Her name was Valerie. And this family just became so dear to my family -- I can't even begin to describe it -- over 50 years now, just how much they meant to us. It just started off with this small act of offering a ride, and then from there it just ballooned, and she and my mother became very close.

She loved Indian food. :) My mother would cook gulab jamuns (Indian sweets), and to this day, she would say, "Well how about those goo-lobs? Where are those goo-lobs?" :)

She would give my mother rides to go grocery shopping, and my mother loved to cook Indian food for her. There were just all these little exchanges between our families. They had three kids roughly the same ages as my siblings and me. We just became incredibly close. It's just blossomed into this unbelievable friendship over so many decades. And it has meant so much to our family throughout those 50 years.

I mean, when I think back, it's just remarkable that back in the mid-1960s, this woman started offering love in this way. In March of this year, 2017, when I heard about the shooting of the Indian man in Kansas in what has since been described as a hate crime, I thought really hard about Val. The fact that 50 years ago she would model love and grace in her so natural and effortless way, and how beautiful that ended up being for my family.

There are so many, so many mutual small acts that kind of went from there.


The two families in 1969 in Lawrence, Kansas.

The first Christmas, my brother in his grade school class won their class Christmas tree to take home over Christmas break and it seemed kind of magical.
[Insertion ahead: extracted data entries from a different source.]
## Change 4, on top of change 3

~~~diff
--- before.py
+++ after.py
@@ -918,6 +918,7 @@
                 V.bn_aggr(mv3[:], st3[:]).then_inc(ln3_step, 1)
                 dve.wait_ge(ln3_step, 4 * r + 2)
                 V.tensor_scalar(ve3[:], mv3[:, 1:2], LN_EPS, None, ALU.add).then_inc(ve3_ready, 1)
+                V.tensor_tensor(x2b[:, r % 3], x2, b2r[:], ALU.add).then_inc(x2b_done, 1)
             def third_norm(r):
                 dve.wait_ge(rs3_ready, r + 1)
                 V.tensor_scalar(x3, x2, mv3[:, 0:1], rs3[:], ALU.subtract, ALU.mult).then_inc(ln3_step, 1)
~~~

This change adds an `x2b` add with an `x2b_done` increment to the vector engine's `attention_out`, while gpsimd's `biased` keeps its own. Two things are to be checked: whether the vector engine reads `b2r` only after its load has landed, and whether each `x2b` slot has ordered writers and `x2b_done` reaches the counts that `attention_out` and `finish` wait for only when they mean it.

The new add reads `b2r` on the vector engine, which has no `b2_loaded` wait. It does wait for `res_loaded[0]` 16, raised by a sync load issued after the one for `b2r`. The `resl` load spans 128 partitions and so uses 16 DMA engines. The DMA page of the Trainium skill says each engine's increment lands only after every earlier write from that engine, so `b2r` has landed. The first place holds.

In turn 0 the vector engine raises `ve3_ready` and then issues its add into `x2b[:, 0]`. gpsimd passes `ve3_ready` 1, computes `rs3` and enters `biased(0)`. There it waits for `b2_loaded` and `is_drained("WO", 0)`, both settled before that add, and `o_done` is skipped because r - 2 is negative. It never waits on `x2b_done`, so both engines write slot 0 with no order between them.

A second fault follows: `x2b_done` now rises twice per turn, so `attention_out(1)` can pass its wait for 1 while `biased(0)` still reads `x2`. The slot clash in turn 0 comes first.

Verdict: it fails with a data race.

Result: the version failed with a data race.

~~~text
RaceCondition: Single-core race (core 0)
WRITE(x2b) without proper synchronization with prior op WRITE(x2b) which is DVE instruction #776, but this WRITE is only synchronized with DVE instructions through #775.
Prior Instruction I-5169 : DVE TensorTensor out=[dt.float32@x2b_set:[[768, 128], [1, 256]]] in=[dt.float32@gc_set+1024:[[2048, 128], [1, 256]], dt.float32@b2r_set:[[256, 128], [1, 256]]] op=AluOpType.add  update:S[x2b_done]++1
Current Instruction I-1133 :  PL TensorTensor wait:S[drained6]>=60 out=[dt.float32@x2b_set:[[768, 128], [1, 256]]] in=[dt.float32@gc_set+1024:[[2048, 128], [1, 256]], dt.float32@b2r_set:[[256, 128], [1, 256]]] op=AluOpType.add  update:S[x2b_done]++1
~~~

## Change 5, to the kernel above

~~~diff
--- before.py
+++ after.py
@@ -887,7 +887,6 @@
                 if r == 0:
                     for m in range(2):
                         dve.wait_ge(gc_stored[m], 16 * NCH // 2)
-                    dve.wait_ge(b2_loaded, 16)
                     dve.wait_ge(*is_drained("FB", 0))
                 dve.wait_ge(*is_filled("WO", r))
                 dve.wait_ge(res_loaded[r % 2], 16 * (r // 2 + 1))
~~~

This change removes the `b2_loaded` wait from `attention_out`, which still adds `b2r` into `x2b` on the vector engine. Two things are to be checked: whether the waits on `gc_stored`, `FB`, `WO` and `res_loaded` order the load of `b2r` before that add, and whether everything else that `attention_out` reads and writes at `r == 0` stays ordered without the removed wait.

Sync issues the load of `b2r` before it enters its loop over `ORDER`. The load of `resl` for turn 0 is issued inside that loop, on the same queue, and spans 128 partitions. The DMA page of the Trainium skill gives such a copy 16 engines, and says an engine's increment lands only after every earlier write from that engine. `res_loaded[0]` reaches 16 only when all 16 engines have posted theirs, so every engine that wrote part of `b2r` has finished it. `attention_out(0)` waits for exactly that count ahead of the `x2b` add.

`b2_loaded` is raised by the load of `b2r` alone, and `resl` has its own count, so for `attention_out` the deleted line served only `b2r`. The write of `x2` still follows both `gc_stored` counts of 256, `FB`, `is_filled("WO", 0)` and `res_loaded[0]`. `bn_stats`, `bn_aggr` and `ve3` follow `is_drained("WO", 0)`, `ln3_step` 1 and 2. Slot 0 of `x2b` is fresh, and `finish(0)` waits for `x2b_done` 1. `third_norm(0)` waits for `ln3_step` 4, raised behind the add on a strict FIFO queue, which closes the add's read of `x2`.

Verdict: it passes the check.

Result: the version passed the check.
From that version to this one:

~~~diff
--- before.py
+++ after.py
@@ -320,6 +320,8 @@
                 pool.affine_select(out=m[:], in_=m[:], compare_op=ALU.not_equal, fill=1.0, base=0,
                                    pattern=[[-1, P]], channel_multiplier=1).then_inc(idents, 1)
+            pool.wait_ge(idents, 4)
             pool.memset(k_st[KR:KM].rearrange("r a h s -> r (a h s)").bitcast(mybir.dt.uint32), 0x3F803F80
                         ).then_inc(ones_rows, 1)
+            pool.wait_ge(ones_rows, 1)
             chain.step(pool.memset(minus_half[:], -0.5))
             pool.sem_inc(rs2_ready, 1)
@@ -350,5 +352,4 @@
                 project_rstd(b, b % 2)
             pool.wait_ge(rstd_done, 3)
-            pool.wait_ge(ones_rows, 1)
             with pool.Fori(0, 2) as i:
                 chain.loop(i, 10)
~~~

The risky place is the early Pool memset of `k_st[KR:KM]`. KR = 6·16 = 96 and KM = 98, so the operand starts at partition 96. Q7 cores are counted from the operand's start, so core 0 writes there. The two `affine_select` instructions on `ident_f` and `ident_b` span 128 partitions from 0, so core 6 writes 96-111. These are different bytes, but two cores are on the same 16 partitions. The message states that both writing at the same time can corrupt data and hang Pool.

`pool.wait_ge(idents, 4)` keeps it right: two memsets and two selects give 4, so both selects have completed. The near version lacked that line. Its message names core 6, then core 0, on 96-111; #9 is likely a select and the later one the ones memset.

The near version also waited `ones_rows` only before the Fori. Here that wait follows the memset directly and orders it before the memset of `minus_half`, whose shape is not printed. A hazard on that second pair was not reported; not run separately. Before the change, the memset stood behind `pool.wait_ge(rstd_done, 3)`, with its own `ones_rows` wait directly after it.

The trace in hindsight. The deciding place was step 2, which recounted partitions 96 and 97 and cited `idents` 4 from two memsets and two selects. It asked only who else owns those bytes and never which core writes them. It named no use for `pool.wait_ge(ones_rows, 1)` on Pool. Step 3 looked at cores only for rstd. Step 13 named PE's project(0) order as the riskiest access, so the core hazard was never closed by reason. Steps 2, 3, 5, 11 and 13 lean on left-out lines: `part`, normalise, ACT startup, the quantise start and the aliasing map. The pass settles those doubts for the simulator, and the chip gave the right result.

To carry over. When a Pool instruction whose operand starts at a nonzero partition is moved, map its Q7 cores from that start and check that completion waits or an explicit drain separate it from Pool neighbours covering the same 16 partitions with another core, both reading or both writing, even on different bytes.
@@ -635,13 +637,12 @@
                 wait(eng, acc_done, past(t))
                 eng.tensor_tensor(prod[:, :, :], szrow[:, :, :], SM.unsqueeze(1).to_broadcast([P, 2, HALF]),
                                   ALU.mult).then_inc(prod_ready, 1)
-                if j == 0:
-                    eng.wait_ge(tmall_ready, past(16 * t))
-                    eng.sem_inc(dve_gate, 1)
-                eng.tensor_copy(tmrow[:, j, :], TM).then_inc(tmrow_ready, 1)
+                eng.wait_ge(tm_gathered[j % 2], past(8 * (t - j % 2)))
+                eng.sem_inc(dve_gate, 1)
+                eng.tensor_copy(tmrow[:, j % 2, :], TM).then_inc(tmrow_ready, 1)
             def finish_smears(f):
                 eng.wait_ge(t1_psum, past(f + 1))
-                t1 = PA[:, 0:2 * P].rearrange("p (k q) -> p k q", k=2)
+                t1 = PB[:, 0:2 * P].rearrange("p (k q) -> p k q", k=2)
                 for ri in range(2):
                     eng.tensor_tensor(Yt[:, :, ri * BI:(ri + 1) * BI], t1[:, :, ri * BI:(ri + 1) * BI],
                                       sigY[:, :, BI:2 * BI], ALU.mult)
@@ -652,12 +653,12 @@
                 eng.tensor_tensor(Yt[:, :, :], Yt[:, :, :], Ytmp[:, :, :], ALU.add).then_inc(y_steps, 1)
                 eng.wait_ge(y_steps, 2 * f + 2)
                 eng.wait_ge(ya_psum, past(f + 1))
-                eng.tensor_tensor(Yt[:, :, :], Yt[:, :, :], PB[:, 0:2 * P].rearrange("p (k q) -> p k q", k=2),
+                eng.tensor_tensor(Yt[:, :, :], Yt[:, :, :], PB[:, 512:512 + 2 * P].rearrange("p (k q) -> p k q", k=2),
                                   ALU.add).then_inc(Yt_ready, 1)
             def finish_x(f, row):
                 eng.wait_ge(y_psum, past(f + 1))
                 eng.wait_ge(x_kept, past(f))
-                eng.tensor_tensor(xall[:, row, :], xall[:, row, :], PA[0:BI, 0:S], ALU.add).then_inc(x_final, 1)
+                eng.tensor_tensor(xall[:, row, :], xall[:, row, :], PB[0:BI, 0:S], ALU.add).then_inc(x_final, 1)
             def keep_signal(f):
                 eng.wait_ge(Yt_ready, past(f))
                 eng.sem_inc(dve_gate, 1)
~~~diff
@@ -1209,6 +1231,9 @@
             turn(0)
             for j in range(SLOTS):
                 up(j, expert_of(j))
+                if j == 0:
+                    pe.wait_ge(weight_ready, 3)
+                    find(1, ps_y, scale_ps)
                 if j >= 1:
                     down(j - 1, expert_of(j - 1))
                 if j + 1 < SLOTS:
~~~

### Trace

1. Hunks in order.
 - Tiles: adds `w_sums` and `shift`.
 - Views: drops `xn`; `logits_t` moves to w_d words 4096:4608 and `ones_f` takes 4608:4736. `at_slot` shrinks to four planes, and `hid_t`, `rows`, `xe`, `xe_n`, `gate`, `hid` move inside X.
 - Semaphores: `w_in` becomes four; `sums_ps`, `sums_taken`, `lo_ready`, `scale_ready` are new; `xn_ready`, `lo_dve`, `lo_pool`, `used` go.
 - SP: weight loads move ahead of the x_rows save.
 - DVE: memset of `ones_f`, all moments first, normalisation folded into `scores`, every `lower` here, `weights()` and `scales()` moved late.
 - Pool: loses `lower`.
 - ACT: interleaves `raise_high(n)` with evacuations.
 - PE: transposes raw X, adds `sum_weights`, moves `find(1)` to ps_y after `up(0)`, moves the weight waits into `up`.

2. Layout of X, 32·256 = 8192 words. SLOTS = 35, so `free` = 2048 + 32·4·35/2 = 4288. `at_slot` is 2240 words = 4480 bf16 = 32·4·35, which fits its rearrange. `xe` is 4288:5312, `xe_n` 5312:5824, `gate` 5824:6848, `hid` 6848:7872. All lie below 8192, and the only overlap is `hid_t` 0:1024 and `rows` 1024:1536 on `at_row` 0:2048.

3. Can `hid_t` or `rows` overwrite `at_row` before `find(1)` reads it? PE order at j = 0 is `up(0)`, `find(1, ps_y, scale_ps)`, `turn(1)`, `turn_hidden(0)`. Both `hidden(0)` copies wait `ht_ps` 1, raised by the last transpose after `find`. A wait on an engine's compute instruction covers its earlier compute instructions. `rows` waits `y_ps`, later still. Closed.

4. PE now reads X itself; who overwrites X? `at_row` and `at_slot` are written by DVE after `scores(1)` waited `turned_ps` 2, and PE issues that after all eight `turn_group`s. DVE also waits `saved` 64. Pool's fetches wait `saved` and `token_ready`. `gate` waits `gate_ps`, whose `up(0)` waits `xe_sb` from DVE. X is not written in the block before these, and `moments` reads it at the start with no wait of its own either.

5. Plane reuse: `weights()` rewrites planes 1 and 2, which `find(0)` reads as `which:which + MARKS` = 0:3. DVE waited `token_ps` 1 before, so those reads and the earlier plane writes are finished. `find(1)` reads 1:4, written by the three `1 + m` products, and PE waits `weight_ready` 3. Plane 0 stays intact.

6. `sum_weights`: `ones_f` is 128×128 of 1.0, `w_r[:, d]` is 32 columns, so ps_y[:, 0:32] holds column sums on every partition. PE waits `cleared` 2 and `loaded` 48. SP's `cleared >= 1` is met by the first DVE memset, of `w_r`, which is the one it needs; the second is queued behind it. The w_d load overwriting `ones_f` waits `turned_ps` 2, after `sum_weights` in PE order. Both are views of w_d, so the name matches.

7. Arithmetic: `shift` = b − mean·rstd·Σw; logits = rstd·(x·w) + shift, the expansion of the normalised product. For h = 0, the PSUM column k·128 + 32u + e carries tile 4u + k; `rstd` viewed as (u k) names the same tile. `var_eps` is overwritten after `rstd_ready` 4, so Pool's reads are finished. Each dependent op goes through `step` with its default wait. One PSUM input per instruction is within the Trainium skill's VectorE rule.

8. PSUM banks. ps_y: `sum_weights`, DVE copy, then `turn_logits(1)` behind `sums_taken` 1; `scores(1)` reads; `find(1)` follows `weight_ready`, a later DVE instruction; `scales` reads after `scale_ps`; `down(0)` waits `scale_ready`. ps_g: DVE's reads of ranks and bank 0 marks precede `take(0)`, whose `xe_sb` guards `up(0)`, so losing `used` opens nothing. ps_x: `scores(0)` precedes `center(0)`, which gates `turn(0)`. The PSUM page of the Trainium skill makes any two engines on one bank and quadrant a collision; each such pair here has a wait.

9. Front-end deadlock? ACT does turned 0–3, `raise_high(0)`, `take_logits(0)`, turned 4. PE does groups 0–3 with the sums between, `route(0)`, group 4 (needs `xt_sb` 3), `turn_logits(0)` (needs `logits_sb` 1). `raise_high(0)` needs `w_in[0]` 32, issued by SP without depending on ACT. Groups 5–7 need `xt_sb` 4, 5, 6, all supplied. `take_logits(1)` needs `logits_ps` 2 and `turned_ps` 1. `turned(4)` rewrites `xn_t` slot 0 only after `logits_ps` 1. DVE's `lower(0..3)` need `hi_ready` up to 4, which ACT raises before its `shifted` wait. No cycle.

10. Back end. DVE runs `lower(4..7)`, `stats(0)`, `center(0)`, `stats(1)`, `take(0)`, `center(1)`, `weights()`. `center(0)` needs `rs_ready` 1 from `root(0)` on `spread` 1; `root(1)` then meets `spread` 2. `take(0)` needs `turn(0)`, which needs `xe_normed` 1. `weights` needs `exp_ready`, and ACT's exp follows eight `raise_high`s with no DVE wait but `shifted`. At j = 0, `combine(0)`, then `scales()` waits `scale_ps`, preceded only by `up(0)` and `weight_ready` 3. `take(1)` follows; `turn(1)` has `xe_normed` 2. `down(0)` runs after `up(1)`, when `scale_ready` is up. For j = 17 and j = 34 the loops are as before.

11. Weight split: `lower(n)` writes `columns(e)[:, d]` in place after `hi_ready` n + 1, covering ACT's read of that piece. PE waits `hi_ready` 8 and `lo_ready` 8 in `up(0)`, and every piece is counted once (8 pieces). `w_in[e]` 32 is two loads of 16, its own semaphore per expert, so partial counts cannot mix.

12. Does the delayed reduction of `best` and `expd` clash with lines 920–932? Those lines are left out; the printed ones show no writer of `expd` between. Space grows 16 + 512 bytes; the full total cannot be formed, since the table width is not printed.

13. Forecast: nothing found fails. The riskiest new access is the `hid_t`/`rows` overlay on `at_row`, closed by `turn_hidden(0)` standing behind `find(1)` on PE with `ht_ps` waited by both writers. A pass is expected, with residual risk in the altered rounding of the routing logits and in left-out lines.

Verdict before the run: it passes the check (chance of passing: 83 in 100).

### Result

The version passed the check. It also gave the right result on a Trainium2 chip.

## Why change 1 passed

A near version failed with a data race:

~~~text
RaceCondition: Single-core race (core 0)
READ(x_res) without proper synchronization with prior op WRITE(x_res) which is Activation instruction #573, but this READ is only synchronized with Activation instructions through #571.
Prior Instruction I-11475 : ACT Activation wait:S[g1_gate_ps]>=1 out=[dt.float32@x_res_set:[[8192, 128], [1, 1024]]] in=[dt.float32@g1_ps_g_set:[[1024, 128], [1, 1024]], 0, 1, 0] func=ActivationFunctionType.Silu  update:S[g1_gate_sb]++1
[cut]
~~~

Then we -- this Hindu family in Kansas -- had a real Christmas tree :) I think we laugh about it now, and I joke, "I'm sure that was not an accident that he won the Christmas tree.” Anyway back then it felt magical. But we didn't know what to do with it.

We put up this Christmas tree, but weren’t familiar with the customs about it. Val came swooping in on Christmas Eve that year with gifts to fill the space under the tree! She was Santa that year, and when we woke up, it was just unbelievable. At that point, we had just been in the country a short while. And to this day, the stockings Val gifted to us for our first Christmas in America are the stockings that we display every Christmas!

There are all these beautiful stories.

I just learned today that she passed on yesterday. Over the years, our families kept in touch, but we didn't see each other all that often. Perhaps just once a decade. Over time, she and her husband were quite frail, and they couldn't travel. So our in-person contact increasingly became less. But the emotional feelings and connection always remained strong and the kids remained in touch.

And the really remarkable thing is that my mother -- just ten days ago, my mother suddenly had the intuition, "I need to go see Val" and she and my Dad went to visit her quite spontaneously. They had no particular reason to. Val wasn't ill. She was just, you know, growing increasingly frail. But it was just this incredible intuition that my mother had, and the beauty is that she and my Dad were able to spend time with Val and enjoy one final visit just very recently. And then I heard today that Val just passed on.

We're just really grateful for the small blessings, the small graces, that our families exchanged and enjoyed over the years.

 

Preeta Bansal is a ServiceSpace volunteer and anchor for Awakin Calls. A gifted lawyer, senior policy advisor, lecturer and more, she is currently focused on heart-centered approaches to social change.